== Segment start ==

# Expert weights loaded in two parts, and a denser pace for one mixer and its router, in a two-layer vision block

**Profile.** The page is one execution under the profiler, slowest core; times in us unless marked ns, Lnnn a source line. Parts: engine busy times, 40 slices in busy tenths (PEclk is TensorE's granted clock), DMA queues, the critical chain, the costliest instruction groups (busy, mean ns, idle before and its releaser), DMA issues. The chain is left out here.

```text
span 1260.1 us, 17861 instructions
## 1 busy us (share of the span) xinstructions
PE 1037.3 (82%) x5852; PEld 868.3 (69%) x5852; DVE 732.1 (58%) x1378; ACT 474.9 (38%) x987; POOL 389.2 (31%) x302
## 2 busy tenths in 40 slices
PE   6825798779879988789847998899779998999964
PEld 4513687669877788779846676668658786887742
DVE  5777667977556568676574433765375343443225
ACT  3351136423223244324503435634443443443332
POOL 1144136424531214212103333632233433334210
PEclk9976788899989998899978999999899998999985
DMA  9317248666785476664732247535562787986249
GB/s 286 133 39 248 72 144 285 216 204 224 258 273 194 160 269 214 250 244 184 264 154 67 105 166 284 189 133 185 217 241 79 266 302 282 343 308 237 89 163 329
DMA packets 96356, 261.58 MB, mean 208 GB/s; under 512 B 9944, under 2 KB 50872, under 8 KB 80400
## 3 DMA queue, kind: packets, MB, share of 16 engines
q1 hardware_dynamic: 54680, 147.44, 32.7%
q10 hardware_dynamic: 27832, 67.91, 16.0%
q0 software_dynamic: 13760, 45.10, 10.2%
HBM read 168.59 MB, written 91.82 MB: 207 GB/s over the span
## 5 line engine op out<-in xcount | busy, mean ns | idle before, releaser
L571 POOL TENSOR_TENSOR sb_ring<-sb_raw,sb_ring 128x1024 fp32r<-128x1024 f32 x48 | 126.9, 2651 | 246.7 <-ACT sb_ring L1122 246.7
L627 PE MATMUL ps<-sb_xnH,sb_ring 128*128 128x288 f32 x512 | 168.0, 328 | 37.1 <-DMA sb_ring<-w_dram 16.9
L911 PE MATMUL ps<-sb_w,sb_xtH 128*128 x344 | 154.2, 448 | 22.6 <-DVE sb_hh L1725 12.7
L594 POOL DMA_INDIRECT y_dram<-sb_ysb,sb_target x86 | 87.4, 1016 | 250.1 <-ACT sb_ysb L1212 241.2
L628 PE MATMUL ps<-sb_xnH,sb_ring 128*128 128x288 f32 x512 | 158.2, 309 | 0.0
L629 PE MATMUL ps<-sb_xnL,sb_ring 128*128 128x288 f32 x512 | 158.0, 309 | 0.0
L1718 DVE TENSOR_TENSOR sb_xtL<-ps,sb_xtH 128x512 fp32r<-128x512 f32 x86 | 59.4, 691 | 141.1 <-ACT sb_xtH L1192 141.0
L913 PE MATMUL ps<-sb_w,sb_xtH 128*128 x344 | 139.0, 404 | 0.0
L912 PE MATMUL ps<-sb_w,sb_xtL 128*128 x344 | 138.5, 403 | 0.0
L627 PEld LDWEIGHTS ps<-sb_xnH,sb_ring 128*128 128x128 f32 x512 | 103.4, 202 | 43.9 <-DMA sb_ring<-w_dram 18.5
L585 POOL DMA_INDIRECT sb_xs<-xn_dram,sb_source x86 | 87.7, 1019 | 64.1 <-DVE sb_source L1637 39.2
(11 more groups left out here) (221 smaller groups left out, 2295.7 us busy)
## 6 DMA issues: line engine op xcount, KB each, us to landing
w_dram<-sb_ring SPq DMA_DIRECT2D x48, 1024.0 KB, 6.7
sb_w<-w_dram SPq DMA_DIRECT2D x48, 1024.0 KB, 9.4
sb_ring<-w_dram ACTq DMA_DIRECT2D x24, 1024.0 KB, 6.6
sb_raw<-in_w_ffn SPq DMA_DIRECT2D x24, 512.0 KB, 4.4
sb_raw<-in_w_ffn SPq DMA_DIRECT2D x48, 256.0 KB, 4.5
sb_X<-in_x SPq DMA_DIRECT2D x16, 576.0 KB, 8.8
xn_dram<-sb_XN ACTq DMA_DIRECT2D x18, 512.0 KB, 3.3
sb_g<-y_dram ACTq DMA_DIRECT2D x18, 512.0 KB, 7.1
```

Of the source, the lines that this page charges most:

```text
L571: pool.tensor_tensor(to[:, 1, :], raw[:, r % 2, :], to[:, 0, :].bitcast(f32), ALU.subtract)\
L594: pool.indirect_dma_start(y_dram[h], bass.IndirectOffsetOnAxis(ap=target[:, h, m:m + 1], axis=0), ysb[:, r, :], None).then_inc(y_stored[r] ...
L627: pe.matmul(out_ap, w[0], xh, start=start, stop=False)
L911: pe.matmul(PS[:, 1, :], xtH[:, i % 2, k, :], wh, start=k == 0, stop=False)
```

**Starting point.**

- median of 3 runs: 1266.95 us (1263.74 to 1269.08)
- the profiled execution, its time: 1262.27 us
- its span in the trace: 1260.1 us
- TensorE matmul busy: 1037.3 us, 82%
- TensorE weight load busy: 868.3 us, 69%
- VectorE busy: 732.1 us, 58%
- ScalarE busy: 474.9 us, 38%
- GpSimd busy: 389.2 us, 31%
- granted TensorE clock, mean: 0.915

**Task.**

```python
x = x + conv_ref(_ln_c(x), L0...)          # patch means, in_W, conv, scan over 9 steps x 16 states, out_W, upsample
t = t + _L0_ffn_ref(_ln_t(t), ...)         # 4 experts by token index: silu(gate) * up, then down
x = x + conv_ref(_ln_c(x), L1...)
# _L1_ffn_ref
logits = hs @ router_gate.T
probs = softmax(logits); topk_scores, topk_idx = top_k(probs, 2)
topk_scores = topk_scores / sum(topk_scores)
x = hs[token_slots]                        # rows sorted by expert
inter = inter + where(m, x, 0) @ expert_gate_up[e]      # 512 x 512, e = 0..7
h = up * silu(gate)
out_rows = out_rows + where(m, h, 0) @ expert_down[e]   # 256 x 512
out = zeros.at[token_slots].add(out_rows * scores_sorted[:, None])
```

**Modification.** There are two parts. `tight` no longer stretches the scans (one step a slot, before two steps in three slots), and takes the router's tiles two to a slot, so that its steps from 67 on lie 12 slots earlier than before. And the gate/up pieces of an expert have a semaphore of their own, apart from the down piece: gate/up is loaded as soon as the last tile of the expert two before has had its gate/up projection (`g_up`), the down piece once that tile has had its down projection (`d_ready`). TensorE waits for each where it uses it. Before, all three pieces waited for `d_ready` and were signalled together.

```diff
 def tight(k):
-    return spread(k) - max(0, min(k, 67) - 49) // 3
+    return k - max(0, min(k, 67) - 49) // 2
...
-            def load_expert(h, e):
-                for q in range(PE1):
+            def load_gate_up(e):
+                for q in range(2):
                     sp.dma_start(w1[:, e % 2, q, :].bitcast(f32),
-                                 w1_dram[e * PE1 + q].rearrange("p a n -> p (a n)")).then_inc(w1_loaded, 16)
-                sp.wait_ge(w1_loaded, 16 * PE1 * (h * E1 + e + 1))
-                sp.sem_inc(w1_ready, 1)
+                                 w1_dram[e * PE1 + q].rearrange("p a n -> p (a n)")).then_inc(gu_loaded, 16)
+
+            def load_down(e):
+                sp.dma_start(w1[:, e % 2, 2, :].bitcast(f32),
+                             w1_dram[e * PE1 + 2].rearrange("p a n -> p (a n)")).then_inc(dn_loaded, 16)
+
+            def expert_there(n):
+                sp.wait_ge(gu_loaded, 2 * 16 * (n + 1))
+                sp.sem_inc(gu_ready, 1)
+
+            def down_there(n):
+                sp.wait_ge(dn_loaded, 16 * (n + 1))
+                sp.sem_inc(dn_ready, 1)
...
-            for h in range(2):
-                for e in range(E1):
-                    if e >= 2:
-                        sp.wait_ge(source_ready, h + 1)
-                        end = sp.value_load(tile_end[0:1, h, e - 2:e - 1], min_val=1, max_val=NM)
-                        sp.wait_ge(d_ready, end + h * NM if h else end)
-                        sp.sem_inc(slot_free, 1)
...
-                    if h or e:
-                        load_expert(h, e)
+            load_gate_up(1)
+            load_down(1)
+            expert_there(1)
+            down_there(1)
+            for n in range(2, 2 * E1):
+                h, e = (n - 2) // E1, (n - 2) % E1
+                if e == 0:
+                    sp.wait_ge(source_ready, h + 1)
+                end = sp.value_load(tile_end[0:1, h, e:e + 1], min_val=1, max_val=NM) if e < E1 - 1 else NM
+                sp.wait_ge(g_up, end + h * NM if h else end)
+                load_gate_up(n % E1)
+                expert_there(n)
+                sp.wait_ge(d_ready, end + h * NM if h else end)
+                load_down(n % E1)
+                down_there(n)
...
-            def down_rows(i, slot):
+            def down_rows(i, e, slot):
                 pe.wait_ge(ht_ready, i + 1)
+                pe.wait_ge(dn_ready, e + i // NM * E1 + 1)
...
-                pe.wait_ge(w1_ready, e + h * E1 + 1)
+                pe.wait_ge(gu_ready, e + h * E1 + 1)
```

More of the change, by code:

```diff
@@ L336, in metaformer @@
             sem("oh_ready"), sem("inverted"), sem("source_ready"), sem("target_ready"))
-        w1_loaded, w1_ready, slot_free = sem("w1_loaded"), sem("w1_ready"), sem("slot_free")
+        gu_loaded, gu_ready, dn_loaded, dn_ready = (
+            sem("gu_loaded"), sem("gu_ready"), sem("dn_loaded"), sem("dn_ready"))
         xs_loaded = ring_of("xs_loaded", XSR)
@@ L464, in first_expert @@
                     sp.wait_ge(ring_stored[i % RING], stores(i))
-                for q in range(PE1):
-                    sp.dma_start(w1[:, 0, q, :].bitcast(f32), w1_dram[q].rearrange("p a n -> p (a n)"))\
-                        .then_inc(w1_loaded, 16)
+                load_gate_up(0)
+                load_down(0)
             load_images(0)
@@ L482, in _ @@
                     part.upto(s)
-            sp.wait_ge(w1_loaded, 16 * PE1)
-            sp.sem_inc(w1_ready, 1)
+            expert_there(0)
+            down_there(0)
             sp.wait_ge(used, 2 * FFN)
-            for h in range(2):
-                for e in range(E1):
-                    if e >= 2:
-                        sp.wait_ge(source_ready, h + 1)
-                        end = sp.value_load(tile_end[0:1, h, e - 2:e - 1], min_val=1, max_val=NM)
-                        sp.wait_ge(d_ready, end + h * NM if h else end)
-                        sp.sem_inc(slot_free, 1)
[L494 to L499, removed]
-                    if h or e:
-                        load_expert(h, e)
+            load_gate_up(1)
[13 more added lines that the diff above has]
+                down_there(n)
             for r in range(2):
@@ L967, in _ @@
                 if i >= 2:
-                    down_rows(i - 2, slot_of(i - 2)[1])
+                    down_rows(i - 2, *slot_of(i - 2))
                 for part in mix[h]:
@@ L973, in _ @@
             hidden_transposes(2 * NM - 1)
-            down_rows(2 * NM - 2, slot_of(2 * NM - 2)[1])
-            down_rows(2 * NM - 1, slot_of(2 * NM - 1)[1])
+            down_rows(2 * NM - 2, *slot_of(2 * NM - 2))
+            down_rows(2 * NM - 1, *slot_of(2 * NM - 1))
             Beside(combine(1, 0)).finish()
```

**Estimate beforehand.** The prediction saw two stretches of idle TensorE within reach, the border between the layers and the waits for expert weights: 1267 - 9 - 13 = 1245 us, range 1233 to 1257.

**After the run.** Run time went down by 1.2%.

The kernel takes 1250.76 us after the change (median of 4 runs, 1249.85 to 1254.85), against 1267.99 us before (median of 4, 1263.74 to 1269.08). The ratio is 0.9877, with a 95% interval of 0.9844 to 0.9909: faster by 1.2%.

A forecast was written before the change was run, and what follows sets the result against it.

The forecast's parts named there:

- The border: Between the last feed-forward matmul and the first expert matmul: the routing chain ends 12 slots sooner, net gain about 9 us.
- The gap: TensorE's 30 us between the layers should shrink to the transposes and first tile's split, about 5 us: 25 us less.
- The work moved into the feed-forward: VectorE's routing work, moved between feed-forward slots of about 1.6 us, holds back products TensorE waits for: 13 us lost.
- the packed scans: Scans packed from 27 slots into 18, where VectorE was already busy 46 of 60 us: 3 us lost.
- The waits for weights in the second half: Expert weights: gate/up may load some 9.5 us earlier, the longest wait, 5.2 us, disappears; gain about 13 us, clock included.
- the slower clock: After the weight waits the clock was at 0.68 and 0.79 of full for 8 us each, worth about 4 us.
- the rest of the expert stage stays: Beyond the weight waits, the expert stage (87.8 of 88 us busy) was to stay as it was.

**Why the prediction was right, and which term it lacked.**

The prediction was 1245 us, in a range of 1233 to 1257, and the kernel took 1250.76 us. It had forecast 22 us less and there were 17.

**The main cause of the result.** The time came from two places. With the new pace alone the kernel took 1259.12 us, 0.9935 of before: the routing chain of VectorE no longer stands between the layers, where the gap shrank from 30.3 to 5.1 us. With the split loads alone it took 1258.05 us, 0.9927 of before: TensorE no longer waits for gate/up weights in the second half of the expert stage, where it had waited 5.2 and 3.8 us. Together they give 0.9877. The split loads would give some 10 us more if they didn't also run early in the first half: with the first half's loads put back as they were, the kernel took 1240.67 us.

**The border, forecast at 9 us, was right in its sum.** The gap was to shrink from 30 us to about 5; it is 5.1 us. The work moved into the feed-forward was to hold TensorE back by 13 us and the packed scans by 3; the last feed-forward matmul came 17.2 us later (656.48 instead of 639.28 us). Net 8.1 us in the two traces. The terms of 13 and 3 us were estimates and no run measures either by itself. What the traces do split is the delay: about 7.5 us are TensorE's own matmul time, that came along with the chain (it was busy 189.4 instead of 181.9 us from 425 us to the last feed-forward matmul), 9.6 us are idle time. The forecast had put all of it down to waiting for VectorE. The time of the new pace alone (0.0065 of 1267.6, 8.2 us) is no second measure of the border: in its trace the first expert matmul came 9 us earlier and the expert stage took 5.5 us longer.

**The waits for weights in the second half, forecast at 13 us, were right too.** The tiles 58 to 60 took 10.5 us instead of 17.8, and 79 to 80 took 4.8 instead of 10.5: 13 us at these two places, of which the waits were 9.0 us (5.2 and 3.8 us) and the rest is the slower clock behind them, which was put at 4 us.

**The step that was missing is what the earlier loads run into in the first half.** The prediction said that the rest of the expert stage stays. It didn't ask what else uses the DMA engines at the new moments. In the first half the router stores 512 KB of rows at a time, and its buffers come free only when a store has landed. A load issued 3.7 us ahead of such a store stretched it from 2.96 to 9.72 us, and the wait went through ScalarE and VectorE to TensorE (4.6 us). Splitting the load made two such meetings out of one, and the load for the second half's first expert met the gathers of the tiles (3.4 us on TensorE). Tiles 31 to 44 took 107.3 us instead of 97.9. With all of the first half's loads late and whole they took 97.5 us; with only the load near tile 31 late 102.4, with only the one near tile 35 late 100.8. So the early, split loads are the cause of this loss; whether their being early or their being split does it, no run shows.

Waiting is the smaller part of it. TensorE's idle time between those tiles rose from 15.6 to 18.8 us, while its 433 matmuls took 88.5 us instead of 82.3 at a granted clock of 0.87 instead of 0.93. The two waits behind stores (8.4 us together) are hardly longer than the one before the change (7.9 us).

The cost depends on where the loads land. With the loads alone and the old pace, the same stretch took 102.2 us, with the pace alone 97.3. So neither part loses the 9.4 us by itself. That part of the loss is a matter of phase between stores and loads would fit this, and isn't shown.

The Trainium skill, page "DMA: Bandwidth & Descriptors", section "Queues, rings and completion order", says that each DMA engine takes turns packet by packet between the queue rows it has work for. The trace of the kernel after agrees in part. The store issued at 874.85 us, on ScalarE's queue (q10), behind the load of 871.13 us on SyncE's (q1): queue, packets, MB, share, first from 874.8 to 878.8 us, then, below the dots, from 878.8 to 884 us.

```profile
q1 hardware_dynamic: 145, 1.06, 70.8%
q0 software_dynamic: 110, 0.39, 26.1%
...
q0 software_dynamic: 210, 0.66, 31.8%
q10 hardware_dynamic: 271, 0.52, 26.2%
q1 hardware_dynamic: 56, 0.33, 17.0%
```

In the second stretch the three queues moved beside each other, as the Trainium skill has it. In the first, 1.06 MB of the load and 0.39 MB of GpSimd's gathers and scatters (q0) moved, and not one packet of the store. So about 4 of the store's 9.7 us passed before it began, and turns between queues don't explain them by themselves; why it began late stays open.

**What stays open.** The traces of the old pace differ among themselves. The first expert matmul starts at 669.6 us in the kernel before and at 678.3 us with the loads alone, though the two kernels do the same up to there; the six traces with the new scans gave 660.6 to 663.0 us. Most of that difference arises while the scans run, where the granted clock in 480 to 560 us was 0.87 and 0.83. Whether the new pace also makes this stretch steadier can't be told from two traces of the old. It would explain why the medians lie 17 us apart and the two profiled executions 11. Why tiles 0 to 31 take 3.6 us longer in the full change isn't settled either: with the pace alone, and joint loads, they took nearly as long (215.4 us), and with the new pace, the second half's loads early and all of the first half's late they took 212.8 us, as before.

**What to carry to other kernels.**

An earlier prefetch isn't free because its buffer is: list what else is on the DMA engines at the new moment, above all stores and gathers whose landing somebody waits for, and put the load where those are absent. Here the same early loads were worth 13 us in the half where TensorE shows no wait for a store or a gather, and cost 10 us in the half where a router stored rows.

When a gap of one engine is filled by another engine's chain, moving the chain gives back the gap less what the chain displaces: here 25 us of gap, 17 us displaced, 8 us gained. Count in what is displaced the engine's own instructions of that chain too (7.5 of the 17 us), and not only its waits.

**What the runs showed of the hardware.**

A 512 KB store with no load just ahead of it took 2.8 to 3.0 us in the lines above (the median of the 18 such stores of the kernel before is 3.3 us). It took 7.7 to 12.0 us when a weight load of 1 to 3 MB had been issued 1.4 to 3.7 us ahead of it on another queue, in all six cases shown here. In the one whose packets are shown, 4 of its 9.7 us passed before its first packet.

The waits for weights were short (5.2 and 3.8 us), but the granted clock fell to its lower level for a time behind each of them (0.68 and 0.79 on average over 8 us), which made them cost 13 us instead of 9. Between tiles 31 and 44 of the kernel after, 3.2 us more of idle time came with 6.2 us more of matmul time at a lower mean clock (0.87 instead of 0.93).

== Segment end ==

ACTIVITY ▸
Show each line in the entries that holds the string "None".

RESULT ▸
L594: pool.indirect_dma_start(y_dram[h], bass.IndirectOffsetOnAxis(ap=target[:, h, m:m + 1], axis=0), ysb[:, r, :], None).then_inc(y_stored[r] ...
out = zeros.at[token_slots].add(out_rows * scores_sorted[:, None])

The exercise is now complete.